Building a low volatility index
BlackRock launched the iShares MSCI World ex-Australia Minimum Volatility ETF in October 2016, using the MSCI World ex-Australia Minimum Volatility Index as its benchmark. In Australia, the group manages over AU$103 million in minimum volatility ETF strategies (as of 1 April 2026).
Minimum volatility ETFs form part of the broader suite of iShares Factor ETFs, with US$253 billion managed globally on behalf of both institutional and retail investors.
“With minimum volatility ETFs, retail investors can access an institutional grade, tightly controlled, managed exposure to equities in a neat and efficient vehicle,” Haban-Beer Stats says.
“These strategies haven’t traditionally been accessed by retail and advised investors in Australia, but we set out to change that. It’s all about giving people choice, whether they’re institutional or advised investors.”

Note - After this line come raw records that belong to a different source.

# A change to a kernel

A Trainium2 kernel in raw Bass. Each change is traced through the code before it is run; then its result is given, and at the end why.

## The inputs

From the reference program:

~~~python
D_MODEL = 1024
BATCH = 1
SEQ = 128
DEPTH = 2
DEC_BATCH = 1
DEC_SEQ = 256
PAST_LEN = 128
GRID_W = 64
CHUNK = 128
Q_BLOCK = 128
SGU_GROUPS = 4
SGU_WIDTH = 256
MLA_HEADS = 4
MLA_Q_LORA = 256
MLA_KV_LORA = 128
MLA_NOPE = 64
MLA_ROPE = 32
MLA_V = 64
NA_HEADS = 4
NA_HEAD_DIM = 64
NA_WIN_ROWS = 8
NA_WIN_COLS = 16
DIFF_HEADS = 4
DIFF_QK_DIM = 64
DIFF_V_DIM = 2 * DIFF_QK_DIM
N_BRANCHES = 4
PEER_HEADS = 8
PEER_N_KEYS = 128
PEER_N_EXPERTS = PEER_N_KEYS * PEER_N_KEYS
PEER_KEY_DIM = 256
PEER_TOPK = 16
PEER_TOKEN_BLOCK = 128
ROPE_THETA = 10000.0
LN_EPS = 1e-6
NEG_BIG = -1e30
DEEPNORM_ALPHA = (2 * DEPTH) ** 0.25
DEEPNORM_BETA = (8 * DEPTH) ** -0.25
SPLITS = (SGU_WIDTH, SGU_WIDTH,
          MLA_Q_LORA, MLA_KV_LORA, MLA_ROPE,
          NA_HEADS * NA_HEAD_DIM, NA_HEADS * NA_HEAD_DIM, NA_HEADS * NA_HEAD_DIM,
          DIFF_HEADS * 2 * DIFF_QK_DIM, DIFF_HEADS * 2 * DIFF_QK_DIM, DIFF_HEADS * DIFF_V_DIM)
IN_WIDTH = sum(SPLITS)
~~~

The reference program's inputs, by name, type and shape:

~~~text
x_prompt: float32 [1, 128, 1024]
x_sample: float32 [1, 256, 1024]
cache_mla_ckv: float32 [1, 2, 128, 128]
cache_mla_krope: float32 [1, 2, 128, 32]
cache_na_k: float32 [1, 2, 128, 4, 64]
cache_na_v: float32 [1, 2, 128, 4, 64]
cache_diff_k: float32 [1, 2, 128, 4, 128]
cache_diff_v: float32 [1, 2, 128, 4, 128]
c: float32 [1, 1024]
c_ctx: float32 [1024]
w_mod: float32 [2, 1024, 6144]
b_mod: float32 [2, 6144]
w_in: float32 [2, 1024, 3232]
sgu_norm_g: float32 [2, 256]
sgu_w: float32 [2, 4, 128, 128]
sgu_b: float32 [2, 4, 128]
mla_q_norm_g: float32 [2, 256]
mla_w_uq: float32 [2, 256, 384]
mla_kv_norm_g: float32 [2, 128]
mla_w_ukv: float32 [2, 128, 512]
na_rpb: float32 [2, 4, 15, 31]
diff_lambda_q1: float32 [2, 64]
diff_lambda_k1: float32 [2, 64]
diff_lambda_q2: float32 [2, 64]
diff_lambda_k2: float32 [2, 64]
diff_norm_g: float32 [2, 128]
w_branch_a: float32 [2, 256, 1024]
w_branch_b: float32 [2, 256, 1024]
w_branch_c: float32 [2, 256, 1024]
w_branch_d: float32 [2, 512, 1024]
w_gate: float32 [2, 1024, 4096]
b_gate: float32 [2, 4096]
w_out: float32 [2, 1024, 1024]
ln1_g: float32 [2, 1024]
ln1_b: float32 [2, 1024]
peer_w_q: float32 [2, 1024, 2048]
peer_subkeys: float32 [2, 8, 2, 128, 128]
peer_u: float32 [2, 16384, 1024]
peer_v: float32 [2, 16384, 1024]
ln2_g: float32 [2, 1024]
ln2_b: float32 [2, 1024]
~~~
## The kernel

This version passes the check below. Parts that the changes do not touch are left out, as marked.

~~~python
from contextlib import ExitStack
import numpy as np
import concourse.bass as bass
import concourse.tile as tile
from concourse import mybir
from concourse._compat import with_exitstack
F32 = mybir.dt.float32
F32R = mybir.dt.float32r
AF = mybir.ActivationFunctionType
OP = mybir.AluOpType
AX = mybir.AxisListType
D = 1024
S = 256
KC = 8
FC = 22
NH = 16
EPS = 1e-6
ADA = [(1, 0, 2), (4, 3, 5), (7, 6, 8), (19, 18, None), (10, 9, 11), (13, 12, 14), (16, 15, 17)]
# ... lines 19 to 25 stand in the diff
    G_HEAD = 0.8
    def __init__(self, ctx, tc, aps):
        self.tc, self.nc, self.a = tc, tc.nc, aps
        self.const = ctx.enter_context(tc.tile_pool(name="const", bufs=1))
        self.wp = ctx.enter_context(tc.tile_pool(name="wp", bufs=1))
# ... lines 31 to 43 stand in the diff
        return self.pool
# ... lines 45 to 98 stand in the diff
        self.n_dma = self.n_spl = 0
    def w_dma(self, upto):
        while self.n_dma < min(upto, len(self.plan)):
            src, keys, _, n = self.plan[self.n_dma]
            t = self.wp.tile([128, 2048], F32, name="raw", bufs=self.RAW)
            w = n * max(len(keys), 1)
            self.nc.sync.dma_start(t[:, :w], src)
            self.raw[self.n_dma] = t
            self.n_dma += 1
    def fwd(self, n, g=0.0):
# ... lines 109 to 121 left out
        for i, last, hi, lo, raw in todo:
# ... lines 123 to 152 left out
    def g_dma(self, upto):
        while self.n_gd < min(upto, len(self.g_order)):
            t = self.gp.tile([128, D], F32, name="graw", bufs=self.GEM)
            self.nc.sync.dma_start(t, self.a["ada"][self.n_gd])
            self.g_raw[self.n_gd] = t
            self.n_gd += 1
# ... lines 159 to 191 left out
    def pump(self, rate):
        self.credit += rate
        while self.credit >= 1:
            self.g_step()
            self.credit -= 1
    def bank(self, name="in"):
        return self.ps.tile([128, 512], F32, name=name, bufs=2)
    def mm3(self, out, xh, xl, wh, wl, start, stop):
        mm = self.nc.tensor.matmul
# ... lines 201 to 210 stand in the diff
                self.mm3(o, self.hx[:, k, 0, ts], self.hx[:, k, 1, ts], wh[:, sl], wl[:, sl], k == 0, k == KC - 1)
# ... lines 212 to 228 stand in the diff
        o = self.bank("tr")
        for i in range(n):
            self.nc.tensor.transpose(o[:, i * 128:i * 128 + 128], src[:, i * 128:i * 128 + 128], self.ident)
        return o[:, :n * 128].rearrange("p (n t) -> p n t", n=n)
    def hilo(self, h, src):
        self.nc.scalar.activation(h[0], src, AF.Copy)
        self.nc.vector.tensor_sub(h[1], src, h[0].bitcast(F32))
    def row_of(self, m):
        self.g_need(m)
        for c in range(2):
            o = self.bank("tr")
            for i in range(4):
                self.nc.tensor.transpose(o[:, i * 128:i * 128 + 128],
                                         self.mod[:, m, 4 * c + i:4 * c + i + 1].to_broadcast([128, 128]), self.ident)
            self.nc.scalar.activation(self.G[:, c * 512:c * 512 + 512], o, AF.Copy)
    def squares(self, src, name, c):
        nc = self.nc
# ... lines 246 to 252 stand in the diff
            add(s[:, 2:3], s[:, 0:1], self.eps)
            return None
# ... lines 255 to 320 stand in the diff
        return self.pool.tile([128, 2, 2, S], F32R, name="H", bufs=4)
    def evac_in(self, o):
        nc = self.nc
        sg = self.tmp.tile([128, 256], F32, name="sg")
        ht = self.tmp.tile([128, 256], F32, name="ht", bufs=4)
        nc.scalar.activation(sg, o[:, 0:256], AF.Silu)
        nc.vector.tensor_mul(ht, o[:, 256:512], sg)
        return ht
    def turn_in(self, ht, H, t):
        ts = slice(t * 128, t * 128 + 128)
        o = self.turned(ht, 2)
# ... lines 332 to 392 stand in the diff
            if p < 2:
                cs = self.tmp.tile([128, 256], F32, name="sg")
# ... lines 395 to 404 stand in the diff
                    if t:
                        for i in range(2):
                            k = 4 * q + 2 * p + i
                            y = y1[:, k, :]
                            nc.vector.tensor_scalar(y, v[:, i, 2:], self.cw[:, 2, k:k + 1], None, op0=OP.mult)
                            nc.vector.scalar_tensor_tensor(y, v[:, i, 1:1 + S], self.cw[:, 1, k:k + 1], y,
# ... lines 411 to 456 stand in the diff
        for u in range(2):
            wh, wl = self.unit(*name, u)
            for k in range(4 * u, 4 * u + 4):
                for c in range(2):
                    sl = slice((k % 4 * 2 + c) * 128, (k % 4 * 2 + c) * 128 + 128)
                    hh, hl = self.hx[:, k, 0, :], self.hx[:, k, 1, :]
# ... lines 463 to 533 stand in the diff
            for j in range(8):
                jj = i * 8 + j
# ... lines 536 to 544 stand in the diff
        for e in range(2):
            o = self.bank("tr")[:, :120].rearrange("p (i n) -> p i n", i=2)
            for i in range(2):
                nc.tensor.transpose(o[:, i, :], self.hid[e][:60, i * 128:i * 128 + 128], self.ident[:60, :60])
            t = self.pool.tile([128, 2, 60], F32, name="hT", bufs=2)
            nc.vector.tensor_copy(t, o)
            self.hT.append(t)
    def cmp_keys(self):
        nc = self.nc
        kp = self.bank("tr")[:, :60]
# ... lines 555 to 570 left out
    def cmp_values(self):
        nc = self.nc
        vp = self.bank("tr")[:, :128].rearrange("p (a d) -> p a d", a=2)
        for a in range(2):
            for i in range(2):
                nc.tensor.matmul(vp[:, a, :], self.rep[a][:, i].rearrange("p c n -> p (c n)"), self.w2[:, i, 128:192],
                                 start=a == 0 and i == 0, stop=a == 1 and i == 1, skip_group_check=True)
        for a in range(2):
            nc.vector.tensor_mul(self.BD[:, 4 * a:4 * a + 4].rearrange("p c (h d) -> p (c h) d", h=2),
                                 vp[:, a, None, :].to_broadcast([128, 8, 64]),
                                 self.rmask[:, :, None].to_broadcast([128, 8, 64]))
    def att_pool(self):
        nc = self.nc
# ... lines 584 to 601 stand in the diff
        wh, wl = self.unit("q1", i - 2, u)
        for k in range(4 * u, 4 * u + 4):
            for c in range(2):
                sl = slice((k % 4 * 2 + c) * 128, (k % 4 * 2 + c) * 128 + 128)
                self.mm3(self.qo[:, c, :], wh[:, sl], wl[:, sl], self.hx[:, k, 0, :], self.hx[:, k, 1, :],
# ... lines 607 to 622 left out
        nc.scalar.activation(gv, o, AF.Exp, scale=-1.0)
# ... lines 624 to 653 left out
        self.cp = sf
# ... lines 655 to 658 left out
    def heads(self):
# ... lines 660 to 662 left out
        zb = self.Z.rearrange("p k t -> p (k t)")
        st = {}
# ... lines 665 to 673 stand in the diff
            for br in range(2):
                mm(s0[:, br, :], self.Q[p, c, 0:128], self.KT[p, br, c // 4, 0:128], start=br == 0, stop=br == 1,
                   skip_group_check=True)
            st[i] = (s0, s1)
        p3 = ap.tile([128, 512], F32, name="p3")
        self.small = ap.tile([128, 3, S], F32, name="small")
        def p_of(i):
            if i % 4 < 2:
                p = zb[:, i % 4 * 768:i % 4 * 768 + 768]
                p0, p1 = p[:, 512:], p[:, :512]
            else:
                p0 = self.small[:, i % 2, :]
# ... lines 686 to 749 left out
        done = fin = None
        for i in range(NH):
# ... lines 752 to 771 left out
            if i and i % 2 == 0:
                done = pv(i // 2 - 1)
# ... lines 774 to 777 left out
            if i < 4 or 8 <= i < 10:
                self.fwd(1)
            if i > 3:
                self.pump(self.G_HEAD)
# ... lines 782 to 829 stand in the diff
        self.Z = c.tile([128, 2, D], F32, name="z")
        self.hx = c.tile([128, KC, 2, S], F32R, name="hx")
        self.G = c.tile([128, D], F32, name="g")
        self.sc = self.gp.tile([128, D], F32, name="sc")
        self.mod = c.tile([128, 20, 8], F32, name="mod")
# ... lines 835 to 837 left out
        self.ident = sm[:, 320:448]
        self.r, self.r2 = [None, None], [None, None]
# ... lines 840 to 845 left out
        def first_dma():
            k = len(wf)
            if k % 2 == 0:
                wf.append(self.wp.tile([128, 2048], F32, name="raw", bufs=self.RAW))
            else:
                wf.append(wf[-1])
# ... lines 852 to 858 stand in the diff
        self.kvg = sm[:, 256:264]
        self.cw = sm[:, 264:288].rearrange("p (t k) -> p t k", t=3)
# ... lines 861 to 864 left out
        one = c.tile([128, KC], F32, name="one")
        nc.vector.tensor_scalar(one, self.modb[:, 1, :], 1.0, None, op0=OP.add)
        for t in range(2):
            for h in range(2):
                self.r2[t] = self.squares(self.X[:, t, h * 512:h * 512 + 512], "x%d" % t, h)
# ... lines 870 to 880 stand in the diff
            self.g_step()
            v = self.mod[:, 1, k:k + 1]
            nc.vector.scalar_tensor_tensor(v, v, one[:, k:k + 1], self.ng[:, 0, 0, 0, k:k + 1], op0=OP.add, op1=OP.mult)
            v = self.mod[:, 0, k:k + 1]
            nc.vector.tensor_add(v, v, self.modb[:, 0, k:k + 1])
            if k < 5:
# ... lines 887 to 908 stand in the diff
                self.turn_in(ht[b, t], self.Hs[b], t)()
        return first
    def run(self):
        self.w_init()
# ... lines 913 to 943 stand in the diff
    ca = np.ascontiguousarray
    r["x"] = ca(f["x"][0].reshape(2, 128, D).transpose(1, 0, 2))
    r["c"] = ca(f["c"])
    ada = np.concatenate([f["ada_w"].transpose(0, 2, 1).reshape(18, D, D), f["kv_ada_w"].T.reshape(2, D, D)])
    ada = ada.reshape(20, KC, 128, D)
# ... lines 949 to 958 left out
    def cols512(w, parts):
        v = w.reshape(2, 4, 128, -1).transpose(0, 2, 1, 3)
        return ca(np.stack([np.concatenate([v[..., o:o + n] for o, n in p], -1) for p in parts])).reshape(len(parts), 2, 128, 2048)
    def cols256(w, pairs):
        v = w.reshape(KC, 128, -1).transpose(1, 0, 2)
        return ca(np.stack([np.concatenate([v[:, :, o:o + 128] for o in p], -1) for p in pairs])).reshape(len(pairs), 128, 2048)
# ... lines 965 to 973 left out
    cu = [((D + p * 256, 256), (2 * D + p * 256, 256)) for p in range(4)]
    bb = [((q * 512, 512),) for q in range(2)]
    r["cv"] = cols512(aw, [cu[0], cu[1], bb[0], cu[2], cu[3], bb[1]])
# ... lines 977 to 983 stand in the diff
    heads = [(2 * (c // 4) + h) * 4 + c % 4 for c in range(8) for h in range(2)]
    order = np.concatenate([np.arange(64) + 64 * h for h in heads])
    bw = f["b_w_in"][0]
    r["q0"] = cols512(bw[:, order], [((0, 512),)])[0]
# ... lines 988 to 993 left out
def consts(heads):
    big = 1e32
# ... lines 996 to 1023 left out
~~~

According to Garland, there are a number of ways to build a low volatility strategy or index. The simplest is to rank stocks by their volatility and select the lowest volatility securities.
MSCI uses an optimisation approach that combines a risk model and mathematical techniques to construct a theoretical minimum variance or minimum volatility index, he says.
“Our approach focuses on building an index that achieves the lowest overall risk, rather than simply selecting a basket of low volatility stocks,” Garland says.
“We’re helping investors find that sweet spot on the risk spectrum, focusing on minimising that risk and managing it through time.”